Parallèlement au projet, l’ambassade du Japon a financé la réalisation d’une usine de production de savon à base de beurre de karité à Banfora au profit d’une association féminine, Rakièta. Le beurre utilisé, assure Cheick Assane Moctar Gansoré, provient de l’activité des femmes bénéficiaires du PROGEPAF. Selon lui, le savon ainsi fabriqué est exporté au Japon. « Dans le cadre de la coopération technique, nous ne fournissons pas beaucoup d’équipements. Car il ne s’agit pas de tout donner, mais nous mettons en place le nécessaire quitte à ce que les bénéficiaires travaillent à se développer à partir de ces équipements de départ et à s’en sortir au fur et à mesure », affirme-t-il. En sus, le projet appuie les populations pour la promotion des produits des forêts lors de certaines grandes manifestations telles que le SIAO. « A la fin du projet nous avons mis en place un fonds qui a permis aux populations d’acquérir du matériel de travail dont des mototaxis. Nous avons aussi réalisé des travaux de désenclavement des villages de la zone d’intervention », ajoute M. Gansoré. En somme, résume-t-il, l’impact du PROGEPAF est perceptible au regard des réalisations : magasins de stockage, salles de réunions et bien d’autres réalisations.

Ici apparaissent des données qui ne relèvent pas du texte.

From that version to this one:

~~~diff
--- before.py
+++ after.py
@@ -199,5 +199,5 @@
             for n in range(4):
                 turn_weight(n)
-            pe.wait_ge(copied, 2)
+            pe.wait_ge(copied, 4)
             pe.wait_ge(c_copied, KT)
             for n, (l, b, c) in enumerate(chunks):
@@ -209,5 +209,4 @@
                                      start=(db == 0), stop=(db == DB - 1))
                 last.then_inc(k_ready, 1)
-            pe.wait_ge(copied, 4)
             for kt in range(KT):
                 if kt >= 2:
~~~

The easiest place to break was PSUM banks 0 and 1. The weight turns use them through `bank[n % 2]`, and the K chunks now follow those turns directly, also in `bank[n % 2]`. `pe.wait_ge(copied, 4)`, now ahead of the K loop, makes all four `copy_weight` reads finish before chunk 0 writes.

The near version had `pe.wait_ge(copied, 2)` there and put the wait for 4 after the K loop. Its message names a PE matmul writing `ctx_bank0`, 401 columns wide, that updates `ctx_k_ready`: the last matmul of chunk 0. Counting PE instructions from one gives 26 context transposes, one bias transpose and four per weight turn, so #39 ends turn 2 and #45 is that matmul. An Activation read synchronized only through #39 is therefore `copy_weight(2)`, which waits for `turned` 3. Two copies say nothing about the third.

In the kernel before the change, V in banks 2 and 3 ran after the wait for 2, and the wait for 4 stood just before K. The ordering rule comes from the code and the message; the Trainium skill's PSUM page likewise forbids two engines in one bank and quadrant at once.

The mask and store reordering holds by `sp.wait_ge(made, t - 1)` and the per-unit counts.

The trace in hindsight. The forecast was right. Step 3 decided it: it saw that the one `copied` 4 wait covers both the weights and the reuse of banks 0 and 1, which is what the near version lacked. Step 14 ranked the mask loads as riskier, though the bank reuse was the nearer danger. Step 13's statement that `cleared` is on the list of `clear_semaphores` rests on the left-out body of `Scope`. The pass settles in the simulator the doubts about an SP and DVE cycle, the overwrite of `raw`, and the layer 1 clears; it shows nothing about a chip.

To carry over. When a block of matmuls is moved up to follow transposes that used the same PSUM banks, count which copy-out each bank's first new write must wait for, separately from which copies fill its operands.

Des financements non remboursables
Dans le cadre des financements non remboursables, c’est-à-dire les subventions, le Japon a réhabilité des pépinières dans les régions du Burkina Faso, comme au Nord, au Sahel, au Centre-Nord, au Centre, dans la Boucle du Mouhoun et au Centre-Ouest. Les milliers de plants utilisés chaque année pour les reboisements proviennent de ces pépinières, à en croire M. Gansoré. « Nous avons appuyé le Centre national de semences forestières et équipé son laboratoire pour des recherches en vue de la production de semences forestières de qualité. Parallèlement, nous avons construit des antennes régionales de semences forestières à Fada, Kaya, Dori et Bobo », déclare Cheick Assane Moctar Gansoré. A cela s’ajoute, la rénovation du CNSF, après les inondations du 1er septembre 2009.
Enfin, la JICA a participé à la reconstruction quasi-totale, à hauteur de 4 milliards de F CFA, de l’Ecole nationale des eaux et forêts (ENEF) de Dindérésso dans la commune de Bobo-Dioulasso. Du constat sur le terrain, cette école est devenue un nouveau centre de formation clôturé avec un amphithéâtre de 700 places, un bloc administratif, des salles de classe (R+1), des réfectoires, des dortoirs (R+2 et bâtiments simples), des tables, des toilettes, un château d’eau, un plateau de sport et une dizaine de villas. L’école a également bénéficié, dans le cadre du financement de la JICA, d’un car de 70 places et d’un groupe électrogène.